At this juncture it is important to emphasise the empirical results that were obtained on the effectiveness of QE through an event-study methodology. This approach examines interest rate changes associated with official communications regarding asset purchases. The cumulative change is taken as a measure of the overall effect. The challenge is to include all the official communications regarding a policy event while assuming that they are the prime trigger in market adjustments. The time framework of the event, also referred to as the window, should be wide enough to capture the market effects and not too wide to be distorted by outside developments. The major advantage of an event-study is that it is conducted in calendar time as opposed to logical time of new Keynesian DSGE models.

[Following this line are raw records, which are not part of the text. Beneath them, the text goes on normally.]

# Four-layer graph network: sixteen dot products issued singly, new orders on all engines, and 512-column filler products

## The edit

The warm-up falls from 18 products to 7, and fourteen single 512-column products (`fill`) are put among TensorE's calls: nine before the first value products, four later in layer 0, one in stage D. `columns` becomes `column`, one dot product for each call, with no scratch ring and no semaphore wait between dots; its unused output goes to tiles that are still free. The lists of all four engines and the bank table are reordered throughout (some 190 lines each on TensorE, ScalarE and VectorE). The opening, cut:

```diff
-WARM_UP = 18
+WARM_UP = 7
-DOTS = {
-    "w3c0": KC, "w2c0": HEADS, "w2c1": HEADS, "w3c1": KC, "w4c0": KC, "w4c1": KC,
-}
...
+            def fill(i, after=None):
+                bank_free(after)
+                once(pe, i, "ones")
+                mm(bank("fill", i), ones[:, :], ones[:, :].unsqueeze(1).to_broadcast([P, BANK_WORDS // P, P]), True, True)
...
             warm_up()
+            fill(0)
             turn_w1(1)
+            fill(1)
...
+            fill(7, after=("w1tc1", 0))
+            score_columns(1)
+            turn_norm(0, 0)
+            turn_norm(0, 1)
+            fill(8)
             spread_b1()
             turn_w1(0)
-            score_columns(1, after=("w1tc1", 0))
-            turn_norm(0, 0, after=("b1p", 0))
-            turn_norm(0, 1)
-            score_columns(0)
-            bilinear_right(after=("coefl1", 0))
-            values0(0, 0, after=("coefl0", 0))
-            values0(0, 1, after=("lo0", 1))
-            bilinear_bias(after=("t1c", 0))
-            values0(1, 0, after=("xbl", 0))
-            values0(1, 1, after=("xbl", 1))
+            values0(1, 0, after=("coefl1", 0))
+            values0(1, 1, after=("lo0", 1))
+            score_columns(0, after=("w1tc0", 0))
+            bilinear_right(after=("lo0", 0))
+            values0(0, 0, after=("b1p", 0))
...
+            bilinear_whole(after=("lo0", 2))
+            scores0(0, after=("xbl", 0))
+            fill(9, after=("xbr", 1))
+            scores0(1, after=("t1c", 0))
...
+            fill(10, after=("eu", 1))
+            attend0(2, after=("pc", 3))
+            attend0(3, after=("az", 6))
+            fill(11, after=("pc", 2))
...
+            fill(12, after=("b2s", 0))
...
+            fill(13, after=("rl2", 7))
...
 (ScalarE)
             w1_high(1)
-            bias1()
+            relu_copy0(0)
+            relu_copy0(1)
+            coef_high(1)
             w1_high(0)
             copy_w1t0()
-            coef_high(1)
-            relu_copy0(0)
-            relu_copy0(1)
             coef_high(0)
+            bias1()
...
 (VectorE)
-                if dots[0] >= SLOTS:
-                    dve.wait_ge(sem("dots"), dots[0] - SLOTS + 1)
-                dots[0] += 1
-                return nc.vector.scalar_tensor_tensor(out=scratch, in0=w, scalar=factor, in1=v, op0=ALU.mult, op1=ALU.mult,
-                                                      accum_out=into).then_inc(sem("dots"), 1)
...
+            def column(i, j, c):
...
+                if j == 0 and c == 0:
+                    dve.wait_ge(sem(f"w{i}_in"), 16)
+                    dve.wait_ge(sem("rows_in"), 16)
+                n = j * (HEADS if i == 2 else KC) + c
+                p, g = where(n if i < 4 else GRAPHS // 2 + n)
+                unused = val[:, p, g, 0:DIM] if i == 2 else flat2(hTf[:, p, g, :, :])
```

The outcome of event-studies confirms the significance of QE effects, primarily regarding the term structure of interest rates. A large number of empirical channels were investigated in terms of US data by Krishnamurthy and Vissing-Jorgensen (2011). Their research emphasised the significance of signalling effects associated with preliminary announcements by the monetary authority. Gagnon et al (2010) emphasised the importance of the risk premium. Joyce and Tong (2012) considered several channels for UK data while confirming significant and persistent effects of QE transactions on yields.

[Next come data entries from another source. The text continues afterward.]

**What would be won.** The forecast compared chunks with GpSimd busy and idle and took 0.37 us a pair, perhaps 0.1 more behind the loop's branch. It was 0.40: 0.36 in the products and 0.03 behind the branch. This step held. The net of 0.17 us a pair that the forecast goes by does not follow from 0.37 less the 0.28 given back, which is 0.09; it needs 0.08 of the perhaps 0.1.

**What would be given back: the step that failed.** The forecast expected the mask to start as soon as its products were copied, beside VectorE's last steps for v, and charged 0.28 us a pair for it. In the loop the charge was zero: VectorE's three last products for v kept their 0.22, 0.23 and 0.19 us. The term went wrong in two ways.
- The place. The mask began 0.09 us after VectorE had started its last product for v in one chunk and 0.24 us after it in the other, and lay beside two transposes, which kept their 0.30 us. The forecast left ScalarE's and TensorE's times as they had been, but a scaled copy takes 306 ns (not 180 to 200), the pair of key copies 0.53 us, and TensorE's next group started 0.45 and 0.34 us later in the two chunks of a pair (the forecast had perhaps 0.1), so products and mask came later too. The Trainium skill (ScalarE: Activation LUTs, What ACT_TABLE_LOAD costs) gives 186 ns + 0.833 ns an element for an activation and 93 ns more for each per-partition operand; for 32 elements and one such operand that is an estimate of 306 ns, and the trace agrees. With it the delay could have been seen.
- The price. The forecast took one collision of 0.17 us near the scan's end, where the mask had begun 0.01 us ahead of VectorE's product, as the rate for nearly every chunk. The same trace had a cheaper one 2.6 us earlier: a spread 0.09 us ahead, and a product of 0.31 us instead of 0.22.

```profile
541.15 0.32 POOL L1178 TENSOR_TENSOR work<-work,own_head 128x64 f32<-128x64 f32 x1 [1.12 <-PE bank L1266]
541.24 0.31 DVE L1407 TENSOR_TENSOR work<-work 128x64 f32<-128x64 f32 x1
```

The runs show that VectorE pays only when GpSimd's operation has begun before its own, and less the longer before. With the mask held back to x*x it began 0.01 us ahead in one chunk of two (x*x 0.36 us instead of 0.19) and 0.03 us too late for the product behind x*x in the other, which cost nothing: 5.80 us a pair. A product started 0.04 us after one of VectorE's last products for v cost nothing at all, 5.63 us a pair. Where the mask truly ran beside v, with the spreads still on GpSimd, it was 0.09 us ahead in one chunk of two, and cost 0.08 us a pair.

The empirical evidence raises concerns about the size and duration of QE actions. There is no firm evidence to guide practical decision making on these aspects. It is probably fair to observe that it is more important to rely on evidence regarding the direction and effectiveness of policy measures while accepting error margins on size and duration. There is also widespread concern about the high level of bank reserves in the wake of QE and the likely distorting effects on the interbank money market. In similar vein, one could signal potential inflationary effects of these bank reserves.
Central banks have, nevertheless, assured market participants of an orderly reversal of large asset purchasing activities. Moreover, Siegel (2013) argued convincingly in favour of reserve requirements as an effective instrument to supplement other measures in preventing disruptive and inflationary effects. One could add weight to this argument on the strength that the vast liquidity creation by central banks is primarily circulating within the banking sector. All in all, we confirm empirical support for the effectiveness of QE transactions, primarily by research methodologies applying calendar as opposed to logical time.
The rapid escalation of recessionary effects following the financial crisis exerted pressure on central banks for a speedy expansionary monetary policy. The zero lower bound interest rate level of a liquidity trap signalled the limits of conventional monetary policy. This condition was becoming worse in view of the fact that, in the major developed countries, fiscal policy had very little operational strength owing to large and expanding government debt, coupled with budget deficits. Given these constraints, Central banks introduced unconventional monetary policies. New Keynesian macroeconomics appears to be critical of the effectiveness of these measures and rule out sustainable favourable effects on the economy. In contrast to this conclusion it appears that non-mainstream macroeconomic research do signal favourable effects coming from QE at the zero lower bound. We have argued that the micro foundations of New Keynesian economics are inappropriate to analyse the effectiveness of QE at the zero lower bound. We cannot confidently accept the outcome of this research on the effectiveness of QE and for now we are in support of the research outcome of non-mainstream economics.